The challenge which many people face is information overload. Too much information. Too much data. Some separate what data and what information means. The challenge is the same: too much, and too much of too much.
I was talking with a new friend about the weather, not the actual weather, but weather predictions. I was informing him that in many weather monitoring applications, data are discarded, and only a fraction of what is determined “meaningful” is retained for predictive application. Weather people give away data for the same reason non-profit and for-profit organizations throw away or shred files: people only keep what they believe will be value to them in the future.
Data or information (make your choice) is expensive to keep and archive. Perhaps the per byte storage cost is approaching zero, but what does not approach zero is the ongoing cost of keeping data organized (including the metadata).
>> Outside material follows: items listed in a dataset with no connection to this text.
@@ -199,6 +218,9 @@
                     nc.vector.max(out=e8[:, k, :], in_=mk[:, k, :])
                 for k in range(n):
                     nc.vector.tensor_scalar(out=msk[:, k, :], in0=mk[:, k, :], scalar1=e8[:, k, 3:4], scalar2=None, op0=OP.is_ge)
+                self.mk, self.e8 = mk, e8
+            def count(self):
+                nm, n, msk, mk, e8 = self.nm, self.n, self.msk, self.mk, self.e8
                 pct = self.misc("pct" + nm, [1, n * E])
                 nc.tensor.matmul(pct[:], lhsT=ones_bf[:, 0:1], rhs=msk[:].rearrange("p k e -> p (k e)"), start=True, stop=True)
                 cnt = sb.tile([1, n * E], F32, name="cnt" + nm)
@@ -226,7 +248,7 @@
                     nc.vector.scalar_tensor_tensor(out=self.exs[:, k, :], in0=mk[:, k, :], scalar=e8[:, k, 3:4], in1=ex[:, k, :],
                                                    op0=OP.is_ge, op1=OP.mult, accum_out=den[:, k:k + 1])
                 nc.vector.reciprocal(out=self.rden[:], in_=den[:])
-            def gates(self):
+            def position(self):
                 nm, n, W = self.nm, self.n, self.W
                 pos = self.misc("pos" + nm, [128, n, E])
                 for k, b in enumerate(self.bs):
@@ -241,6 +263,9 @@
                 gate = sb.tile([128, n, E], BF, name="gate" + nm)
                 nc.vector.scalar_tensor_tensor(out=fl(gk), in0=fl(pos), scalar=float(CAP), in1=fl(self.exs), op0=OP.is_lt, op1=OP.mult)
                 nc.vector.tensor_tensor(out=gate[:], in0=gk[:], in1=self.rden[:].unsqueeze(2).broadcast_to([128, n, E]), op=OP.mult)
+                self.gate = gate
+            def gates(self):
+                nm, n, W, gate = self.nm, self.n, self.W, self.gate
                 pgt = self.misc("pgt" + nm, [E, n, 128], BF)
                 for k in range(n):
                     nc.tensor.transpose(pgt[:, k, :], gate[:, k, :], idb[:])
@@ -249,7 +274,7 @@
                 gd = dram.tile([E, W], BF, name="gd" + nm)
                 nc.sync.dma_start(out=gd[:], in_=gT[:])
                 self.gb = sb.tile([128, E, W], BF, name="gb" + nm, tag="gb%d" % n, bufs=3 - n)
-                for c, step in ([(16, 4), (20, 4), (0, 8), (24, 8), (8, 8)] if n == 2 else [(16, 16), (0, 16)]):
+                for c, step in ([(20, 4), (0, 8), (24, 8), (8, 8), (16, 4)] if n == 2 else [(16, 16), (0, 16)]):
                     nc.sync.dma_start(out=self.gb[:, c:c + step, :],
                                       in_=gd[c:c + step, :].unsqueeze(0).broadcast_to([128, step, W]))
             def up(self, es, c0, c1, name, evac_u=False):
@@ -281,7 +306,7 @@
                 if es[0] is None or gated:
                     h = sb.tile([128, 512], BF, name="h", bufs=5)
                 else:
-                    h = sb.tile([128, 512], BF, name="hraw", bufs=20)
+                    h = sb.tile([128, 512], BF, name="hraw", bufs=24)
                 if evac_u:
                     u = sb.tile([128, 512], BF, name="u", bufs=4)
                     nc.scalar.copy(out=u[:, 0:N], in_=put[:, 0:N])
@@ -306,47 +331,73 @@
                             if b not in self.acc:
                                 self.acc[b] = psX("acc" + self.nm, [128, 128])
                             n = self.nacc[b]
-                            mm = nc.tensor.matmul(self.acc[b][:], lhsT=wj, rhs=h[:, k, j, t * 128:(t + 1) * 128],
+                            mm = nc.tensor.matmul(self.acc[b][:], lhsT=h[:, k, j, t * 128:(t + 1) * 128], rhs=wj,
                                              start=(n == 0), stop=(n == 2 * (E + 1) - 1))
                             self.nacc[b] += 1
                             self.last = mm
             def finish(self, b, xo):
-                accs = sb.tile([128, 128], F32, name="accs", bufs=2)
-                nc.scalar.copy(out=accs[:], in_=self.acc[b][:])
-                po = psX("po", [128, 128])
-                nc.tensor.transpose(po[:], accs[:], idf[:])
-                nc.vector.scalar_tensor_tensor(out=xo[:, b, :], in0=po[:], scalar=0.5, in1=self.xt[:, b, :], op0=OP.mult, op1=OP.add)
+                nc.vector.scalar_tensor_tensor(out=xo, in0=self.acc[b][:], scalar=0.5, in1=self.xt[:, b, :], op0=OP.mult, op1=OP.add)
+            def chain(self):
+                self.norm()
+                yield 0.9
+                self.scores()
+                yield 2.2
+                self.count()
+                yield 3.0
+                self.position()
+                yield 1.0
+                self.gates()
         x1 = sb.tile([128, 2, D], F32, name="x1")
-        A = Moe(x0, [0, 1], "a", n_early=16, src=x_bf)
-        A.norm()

Someone still has to make that information available. Search engines can do a lot, but search engines do not categorize, people do. Computer algorithms can help automate some classification, but values start and end with people.
People determine what is news, and that decision starts the scientific process for determining patterns in data. I do not believe science creates itself or that science emerges on its own (as if Science were a personality with a decisive will). The anthropomorphized Science might be entertaining for science fiction, on perhaps another Star Trek adventure. Pragmatically, Science does not determine results, people and people groups and communities do.
In the weather, people have different goals, even with the same data. In weather prediction, some people hope it will rain, and others hope it will not. The value systems are different, and the same data mining models can help both groups answer the same question. Data mining will not adjudicate among people groups, but simply provides insight into the vast amount of data and helps human interpreters focus on certain points of information.
I am among those who believe that humans typically process information through patterns. We might deride discrimination as being inherently wrong, but what most people are actually against is discrmination closed to new information. I believe science is an centrally important portal for new information, but not the only one. Some ideas are beyond science, including logic and self-knowledge. Data mining can be a powerful tool to surface new patterns from empirically-based investigation. I promote data mining to be used within the scientific method, and logic helps apply values to the results from science.
Data mining separates news from noise.